CT scan findings: the right subclavian artery. A Wall thickening and peri-aortic soft tissue infiltration of the right subclavian artery on day 11 after pegfilgrastim administration (orange arrowheads). These findings were improved on day 26 (B)

Following discharge from hospital, the patient remains afebrile and is currently on weekly paclitaxel without the use of G-CSF.

Conclusions

This report describes our experience with a case of aortitis localized to the subclavian artery where fever was exhibited 8 days after pegfilgrastim administration. The onset of this disease is known to usually occur within 2 weeks after the first administration of pegfilgrastim [3]. G-CSF-induced aortitis can occur in the thoracic to abdominal aorta and its branches, but the most frequent site is the aortic arch, reported to occur in approximately 70% of cases (11 of 16) [3,4,5,6,7,8,9,10,11,12]. Aortitis localized to the subclavian artery is relatively rare.

When our case patient visited an emergency outpatient clinic, her blood test showed high neutrophil rate (93%), despite no infectious disease. In clinical practice, an increase in the WBC neutrophil rate is frequently observed after pegfilgrastim administration. However, to the best of our knowledge, there are no reports on changes in leukocyte fractions after pegfilgrastim administration, but only one old report on conventional G-CSF [13]. For reference, we retrospectively investigated changes in neutrophils after the first administration of pegfilgrastim. We examined patients who received dose-dense EC (E: epirubicin 90 mg/m2, C: cyclophosphamide 600 mg/m2) as neo-adjuvant therapy during the December 2019 through March 2021 period (n = 21), this being the most common regimen for pegfilgrastim use. As shown in Table 1, the neutrophil rate did significantly increase over 2 weeks after the first administration of pegfilgrastim, as well as WBC, absolute count of neutrophils and CRP. Therefore, it is difficult to determine an existence of infection based on a differential white blood count, although the presence of a severe infection may reduce the neutrophil count.

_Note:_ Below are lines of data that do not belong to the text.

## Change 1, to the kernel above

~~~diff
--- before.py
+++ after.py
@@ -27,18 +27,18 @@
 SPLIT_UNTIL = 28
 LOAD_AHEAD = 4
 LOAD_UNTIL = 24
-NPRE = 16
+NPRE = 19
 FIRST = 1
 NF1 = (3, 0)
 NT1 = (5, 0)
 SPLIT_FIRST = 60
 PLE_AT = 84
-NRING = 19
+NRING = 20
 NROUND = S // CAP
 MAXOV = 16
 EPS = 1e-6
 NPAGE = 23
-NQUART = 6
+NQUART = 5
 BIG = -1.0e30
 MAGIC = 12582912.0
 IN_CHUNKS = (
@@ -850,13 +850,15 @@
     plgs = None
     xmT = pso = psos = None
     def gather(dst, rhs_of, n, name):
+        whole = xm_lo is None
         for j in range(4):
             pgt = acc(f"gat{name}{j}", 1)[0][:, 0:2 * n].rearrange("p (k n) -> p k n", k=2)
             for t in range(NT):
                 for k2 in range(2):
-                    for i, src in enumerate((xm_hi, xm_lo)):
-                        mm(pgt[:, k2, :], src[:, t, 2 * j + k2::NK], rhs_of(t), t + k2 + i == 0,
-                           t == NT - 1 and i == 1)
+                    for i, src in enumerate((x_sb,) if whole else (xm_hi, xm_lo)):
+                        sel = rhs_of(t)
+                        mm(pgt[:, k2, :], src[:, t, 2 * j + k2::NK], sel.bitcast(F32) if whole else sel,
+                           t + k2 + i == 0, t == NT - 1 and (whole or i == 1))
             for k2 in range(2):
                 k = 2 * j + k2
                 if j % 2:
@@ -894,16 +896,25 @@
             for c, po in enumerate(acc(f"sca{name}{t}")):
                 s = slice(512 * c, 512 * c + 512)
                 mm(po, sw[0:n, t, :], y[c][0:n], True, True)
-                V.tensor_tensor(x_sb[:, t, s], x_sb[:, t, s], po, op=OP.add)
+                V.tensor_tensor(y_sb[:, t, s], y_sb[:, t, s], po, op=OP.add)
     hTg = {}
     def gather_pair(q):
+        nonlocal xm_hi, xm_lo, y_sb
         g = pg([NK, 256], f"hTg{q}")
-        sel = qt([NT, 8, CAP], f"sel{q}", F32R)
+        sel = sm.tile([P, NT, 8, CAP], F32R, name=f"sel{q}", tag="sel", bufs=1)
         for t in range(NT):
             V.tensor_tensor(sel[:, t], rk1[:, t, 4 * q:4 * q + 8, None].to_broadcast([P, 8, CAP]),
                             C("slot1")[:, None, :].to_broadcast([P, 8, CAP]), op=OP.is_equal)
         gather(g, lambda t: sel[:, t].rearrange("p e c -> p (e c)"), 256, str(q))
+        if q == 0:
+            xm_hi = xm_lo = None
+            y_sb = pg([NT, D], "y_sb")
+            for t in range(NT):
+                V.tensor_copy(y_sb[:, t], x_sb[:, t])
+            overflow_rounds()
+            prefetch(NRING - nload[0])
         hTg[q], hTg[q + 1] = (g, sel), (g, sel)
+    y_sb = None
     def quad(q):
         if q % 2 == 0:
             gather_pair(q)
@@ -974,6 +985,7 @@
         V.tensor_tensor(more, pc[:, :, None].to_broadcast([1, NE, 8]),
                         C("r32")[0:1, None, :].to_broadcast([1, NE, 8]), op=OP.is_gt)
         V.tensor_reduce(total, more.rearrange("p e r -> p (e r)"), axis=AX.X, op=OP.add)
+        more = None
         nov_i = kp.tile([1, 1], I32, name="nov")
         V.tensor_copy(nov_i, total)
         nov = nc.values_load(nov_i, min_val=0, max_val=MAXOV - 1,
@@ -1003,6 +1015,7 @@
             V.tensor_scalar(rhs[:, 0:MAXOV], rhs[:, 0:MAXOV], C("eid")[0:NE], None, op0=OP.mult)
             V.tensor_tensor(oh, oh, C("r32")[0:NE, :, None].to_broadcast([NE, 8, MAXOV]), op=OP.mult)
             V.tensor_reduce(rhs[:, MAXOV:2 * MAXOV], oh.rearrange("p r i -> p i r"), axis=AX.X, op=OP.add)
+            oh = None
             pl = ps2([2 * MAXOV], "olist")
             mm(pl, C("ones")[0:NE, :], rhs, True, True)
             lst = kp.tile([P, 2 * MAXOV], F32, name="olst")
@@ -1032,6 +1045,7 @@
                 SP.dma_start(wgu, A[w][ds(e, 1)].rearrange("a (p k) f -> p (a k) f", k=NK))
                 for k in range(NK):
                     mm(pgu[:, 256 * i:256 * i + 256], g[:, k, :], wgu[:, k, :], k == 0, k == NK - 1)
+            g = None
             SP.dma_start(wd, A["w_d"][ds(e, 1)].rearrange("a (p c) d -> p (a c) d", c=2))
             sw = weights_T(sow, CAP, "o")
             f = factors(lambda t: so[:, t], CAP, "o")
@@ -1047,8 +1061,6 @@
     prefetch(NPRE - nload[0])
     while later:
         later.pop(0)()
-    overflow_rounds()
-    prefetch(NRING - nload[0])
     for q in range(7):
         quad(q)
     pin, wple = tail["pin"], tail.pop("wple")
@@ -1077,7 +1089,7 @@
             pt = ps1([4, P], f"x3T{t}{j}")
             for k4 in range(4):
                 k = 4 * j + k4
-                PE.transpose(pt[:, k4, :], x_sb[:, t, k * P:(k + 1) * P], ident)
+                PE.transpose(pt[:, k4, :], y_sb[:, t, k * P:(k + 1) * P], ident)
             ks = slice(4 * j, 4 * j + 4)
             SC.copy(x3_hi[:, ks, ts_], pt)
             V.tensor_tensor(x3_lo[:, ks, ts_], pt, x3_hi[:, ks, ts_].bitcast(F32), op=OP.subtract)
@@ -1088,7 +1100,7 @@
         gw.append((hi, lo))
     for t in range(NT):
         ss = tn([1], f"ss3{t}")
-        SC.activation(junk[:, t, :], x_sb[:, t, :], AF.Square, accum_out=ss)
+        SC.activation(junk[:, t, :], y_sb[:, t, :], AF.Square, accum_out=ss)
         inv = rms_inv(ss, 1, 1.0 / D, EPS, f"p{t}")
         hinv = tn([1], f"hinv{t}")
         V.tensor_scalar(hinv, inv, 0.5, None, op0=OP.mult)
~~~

Table 1 Changes in neutrophils after the first pegfilgrastim administration (n = 21)a,b

The treatment for drug-induced arteritis has not yet been established. As to the application of steroids, in cases such as this case where the vasculitis is localized and systemic symptoms are minimal, omission of steroid administration might be possible. However, it is clearly necessary to establish a treatment strategy for this disease by accumulating more cases.

If a patient develops a persistent high fever of unknown origin after pegfilgrastim administration, drug-induced aortitis should be considered during investigations for causes of fever. It is also crucial for clinicians to be aware of the timing and location of onset of this disease.